[[ RECORDS PROVIDED open ]]

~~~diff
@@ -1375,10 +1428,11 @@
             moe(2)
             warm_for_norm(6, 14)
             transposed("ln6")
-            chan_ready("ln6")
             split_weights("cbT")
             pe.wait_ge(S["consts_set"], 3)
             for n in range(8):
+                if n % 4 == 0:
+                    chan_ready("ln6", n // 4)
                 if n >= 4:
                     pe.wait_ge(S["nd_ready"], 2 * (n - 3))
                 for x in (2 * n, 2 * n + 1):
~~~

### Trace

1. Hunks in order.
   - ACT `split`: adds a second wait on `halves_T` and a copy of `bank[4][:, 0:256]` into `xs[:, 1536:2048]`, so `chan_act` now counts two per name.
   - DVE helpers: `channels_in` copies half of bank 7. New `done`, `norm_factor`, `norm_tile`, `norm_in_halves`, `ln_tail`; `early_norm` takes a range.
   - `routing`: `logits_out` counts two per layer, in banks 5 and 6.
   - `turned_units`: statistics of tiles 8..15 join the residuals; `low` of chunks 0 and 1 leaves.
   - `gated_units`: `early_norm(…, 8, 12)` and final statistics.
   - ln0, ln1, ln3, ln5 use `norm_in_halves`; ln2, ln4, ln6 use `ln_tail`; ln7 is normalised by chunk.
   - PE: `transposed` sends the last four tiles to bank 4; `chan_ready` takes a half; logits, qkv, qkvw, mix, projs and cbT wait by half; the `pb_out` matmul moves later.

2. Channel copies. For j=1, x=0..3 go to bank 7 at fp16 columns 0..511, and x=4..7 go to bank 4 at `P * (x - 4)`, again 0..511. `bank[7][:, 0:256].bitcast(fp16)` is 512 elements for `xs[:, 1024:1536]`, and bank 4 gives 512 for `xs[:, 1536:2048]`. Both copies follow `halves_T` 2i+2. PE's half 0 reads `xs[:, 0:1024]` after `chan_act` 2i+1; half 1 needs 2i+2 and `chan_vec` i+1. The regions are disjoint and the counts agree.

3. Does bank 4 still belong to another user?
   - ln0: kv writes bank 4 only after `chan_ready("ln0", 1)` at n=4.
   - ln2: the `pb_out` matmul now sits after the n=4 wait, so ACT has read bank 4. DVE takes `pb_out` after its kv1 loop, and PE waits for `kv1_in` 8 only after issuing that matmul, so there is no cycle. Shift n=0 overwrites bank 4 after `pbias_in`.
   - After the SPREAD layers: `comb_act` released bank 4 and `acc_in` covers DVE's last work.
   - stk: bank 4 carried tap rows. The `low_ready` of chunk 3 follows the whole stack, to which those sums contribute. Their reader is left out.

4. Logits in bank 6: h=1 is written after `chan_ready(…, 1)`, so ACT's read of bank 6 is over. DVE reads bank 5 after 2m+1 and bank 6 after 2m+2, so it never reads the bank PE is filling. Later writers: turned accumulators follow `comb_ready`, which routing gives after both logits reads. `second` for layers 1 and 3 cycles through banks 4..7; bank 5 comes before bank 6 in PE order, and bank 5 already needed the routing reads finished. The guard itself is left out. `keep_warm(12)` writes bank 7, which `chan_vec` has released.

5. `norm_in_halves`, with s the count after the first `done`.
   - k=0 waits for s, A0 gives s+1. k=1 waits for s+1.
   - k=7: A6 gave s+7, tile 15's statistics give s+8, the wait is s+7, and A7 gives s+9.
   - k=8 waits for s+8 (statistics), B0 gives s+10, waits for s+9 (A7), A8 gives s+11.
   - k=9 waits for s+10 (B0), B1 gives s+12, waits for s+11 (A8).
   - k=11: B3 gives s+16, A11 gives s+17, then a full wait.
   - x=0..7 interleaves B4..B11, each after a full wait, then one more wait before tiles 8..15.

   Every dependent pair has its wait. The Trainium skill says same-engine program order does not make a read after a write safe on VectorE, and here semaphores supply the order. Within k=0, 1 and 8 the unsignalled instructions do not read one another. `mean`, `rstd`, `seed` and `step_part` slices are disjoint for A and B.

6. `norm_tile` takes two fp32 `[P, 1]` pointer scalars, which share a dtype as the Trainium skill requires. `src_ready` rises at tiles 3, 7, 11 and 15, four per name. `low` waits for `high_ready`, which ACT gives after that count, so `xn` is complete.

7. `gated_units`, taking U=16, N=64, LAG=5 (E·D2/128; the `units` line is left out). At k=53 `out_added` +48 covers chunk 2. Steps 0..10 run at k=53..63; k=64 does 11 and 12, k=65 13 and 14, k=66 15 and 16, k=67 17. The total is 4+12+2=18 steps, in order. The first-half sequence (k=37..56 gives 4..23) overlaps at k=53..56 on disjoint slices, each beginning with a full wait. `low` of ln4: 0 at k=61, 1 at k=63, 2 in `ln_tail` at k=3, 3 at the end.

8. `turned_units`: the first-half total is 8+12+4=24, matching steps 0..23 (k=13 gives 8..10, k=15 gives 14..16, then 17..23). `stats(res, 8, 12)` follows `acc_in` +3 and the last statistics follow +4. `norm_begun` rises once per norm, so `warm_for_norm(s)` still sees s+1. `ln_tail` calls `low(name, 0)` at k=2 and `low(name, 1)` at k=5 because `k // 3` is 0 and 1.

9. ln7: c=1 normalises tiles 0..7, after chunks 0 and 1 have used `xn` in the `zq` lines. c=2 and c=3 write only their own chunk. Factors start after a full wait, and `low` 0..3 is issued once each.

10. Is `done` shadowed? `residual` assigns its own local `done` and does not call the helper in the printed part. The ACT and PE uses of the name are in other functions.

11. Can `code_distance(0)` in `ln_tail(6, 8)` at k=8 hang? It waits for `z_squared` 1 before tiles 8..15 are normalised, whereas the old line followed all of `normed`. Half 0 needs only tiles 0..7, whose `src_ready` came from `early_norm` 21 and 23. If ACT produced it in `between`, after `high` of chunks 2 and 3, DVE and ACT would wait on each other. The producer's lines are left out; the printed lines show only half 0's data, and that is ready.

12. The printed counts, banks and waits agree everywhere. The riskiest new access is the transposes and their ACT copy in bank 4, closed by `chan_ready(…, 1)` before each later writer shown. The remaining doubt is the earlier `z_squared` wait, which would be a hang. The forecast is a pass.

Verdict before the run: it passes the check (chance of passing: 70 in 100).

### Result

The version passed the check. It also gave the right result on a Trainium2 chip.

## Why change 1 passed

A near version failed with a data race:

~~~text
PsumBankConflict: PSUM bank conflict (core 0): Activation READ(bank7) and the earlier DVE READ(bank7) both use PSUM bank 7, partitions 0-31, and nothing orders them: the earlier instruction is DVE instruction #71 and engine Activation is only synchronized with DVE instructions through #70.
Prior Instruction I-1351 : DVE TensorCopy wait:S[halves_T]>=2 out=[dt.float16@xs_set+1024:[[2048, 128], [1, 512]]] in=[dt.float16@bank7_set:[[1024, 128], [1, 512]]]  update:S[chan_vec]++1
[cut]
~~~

[[ RECORDS PROVIDED closed ]]

TRY IT: Return all lines of the material above in which "four" occurs.

TASK RESULT:
   - PE: `transposed` sends the last four tiles to bank 4; `chan_ready` takes a half; logits, qkv, qkvw, mix, projs and cbT wait by half; the `pb_out` matmul moves later.
6. `norm_tile` takes two fp32 `[P, 1]` pointer scalars, which share a dtype as the Trainium skill requires. `src_ready` rises at tiles 3, 7, 11 and 15, four per name. `low` waits for `high_ready`, which ACT gives after that count, so `xn` is complete.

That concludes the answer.